Non se la prenda monsignor Bagnasco, arcivescovo di Genova, responsabile della diocesi di Genova e presidente della Cei, se gli vengono poste domande dirette, quasi in modo inquisitorio. Sono domande lecite fatte a chi un anno fa rassicurava i fedeli e si metteva giustamente dalla parte delle vittime.
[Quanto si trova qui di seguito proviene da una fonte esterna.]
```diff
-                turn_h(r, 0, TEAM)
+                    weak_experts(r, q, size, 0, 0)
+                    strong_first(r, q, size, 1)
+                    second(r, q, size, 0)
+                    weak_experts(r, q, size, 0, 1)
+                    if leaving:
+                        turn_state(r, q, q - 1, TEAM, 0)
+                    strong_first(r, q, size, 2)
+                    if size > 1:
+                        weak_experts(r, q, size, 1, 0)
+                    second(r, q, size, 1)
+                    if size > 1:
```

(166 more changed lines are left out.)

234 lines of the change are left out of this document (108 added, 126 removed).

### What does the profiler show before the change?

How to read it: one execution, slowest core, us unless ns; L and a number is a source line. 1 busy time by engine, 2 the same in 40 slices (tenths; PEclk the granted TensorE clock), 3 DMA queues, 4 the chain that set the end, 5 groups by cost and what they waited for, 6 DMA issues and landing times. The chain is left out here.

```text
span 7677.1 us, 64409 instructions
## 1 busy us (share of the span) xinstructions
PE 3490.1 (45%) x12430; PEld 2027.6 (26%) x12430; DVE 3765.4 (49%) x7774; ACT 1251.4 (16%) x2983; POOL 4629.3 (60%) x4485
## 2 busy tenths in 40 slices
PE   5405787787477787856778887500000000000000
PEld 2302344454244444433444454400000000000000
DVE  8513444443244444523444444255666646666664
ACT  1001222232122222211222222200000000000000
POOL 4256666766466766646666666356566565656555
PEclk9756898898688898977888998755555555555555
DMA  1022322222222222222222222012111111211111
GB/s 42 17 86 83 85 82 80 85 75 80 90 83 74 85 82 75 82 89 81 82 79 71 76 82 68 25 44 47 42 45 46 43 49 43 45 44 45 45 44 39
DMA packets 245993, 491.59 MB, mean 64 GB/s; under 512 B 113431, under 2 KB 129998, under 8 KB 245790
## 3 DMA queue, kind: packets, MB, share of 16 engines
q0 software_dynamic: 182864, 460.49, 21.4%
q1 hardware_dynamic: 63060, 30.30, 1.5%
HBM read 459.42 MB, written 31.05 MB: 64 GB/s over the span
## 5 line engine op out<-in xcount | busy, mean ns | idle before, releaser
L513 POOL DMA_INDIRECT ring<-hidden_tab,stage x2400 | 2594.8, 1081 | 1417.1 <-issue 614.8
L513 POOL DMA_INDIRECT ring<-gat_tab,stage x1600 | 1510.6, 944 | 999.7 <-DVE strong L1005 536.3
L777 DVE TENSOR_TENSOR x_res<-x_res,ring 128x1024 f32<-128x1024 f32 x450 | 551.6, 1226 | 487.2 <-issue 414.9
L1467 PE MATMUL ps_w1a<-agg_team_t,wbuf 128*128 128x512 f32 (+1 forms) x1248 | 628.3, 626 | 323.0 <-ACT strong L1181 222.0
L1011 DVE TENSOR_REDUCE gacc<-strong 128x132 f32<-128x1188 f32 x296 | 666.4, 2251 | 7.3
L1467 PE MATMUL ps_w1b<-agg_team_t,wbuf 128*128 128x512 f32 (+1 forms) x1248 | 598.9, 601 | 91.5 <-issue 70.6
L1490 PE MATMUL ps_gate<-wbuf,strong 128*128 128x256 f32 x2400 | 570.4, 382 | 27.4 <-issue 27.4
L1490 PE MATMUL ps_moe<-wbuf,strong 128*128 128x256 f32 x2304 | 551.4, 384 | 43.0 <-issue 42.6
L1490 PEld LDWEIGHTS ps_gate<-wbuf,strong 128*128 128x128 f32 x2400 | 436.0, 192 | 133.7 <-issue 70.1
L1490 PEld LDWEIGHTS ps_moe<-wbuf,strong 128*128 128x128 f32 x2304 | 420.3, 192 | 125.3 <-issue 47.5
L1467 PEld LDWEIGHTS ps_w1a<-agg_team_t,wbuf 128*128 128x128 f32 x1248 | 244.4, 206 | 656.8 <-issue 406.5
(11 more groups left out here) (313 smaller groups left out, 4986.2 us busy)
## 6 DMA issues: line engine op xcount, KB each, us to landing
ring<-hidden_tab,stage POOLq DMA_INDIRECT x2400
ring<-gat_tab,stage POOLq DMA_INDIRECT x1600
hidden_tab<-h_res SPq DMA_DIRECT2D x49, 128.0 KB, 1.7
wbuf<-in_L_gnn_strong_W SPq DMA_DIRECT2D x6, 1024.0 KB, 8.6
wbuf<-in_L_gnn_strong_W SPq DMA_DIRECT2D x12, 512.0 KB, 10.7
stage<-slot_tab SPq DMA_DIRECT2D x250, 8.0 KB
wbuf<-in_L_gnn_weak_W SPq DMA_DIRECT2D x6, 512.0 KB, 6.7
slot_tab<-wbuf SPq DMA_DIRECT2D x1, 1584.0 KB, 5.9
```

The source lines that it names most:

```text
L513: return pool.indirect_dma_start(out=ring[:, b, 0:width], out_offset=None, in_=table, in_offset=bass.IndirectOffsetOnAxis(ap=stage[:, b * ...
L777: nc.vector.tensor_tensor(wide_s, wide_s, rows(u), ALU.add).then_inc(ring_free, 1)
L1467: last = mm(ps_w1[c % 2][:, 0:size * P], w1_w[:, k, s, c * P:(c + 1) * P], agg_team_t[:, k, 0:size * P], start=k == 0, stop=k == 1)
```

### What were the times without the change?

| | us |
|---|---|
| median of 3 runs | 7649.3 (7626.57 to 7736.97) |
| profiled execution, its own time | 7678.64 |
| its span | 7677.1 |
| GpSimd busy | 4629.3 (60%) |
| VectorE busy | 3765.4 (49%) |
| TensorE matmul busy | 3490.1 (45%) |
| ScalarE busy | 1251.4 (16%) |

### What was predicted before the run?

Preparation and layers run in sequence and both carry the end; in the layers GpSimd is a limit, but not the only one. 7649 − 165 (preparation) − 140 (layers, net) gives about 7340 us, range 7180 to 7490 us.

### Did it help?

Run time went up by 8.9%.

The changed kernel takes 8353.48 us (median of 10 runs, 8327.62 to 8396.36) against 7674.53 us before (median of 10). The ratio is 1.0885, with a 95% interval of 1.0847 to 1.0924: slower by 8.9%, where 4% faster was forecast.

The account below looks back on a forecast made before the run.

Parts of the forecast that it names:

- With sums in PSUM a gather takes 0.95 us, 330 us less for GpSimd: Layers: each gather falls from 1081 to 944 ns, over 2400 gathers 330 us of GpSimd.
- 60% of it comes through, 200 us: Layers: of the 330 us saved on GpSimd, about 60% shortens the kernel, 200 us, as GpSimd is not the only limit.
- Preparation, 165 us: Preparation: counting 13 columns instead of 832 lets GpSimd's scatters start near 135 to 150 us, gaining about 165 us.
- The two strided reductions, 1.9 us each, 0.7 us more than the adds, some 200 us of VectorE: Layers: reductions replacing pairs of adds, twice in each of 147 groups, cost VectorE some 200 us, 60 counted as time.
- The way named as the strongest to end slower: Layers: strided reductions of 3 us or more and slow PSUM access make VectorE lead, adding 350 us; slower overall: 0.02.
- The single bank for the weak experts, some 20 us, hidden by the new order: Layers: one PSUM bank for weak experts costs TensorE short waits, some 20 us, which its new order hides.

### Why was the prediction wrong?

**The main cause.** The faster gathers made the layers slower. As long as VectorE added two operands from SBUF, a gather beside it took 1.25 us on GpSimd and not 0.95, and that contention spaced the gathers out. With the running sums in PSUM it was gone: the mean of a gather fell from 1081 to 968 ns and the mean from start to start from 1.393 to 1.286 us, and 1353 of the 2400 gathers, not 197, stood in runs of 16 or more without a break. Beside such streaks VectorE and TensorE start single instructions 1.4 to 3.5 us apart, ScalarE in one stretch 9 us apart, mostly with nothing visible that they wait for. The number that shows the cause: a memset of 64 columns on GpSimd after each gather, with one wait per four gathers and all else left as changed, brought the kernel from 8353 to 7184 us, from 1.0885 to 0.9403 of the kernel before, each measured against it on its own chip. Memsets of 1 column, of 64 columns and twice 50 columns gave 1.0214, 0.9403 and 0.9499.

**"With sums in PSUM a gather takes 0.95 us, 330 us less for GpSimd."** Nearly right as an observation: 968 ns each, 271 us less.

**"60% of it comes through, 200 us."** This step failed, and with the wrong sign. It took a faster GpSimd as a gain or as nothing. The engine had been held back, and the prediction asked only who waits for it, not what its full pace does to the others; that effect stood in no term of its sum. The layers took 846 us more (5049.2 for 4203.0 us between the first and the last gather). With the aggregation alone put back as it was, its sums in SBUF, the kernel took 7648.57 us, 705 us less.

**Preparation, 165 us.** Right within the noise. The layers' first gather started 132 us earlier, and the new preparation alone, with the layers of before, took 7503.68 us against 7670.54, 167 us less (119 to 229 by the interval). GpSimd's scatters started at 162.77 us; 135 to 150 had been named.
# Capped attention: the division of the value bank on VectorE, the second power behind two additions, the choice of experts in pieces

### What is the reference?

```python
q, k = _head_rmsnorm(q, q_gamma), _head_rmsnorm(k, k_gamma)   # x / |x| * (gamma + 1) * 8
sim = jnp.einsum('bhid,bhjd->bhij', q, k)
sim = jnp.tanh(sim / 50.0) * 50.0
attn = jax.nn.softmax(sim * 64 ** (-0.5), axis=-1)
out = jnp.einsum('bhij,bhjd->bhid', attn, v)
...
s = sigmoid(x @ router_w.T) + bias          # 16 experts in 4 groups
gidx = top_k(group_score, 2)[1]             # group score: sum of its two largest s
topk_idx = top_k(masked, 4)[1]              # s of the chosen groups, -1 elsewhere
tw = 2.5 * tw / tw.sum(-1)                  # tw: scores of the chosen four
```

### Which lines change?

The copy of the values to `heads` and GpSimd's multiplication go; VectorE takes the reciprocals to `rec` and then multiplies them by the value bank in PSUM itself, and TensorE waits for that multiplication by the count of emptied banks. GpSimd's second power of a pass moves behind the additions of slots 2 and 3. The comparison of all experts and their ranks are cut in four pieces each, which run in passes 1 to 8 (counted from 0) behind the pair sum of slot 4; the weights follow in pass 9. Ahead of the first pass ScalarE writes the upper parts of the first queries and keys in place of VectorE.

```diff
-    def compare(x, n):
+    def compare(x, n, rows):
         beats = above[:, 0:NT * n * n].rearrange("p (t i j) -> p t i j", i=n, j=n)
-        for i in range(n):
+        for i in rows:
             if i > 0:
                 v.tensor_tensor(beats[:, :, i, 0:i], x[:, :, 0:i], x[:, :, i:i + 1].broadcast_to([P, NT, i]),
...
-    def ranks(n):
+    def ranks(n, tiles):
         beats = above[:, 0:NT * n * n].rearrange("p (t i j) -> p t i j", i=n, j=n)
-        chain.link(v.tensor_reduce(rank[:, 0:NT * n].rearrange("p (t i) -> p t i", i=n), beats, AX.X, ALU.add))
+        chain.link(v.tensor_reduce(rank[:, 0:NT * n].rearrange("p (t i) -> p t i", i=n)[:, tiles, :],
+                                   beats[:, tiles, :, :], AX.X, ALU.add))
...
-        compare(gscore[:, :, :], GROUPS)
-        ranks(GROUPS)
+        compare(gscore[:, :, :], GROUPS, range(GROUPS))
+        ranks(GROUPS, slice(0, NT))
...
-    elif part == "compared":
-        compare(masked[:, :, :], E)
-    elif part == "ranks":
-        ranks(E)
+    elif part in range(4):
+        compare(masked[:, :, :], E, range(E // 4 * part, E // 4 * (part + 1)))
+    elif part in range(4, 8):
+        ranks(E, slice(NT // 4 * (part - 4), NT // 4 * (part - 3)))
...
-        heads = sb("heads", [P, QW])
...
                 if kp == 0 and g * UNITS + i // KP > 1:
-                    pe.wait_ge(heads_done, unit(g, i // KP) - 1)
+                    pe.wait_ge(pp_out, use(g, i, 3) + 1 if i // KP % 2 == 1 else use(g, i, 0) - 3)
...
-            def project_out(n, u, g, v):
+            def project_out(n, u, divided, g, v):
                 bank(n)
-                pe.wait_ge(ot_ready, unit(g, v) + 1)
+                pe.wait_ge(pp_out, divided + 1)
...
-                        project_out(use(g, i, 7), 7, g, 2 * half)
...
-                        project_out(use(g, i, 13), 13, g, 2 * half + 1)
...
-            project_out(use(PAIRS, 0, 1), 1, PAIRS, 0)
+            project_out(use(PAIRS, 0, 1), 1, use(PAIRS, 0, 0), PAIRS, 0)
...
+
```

Quelli di cui si vociferava nel maggio scorso, dovrebbero essere provvedimenti doverosi da parte della Chiesa nei confronti di un pastore che ha importunato e violentato bambini e ragazzi, ha usato e offerto droga, ha indotto alla prostituzione, ha bestemmiato (sic!), ha tradito un’intera comunità e offeso i valori cristiani o quantomeno quelli universalmente condivisi.

Se fossimo un Paese che ha cura dei propri cittadini, ci comporteremmo come in Irlanda dove – il caso vuole, proprio nello stesso giorno della condanna di don Seppia – il vicepremier Eamon Gilmore ha chiesto ledimissioni del primate d’Irlanda, il cardinale Sean Brady. Un documentario trasmesso dalla BBC “La vergogna della Chiesa Cattolica” ha svelato che Brady negli anni 70, durante un’indagine richiesta dalla Chiesa irlandese, aveva tenuto segrete le informazioni sulle numerosissime violenze sessuali perpetrate dal sacerdote Brendan Smyth. Nel 1997 Smyth è stato condannato a 12 anni di reclusione. Anche in questo caso, le voci di corridoio erano fondate.

Viste le acque in cui naviga la Chiesa Cattolica, forse sarebbe opportuno cominciare a dare una significativa sterzata. Se non altro per non continuare a smarrire pecore del gregge non particolarmente avvezze al sacrificio dei propri agnelli.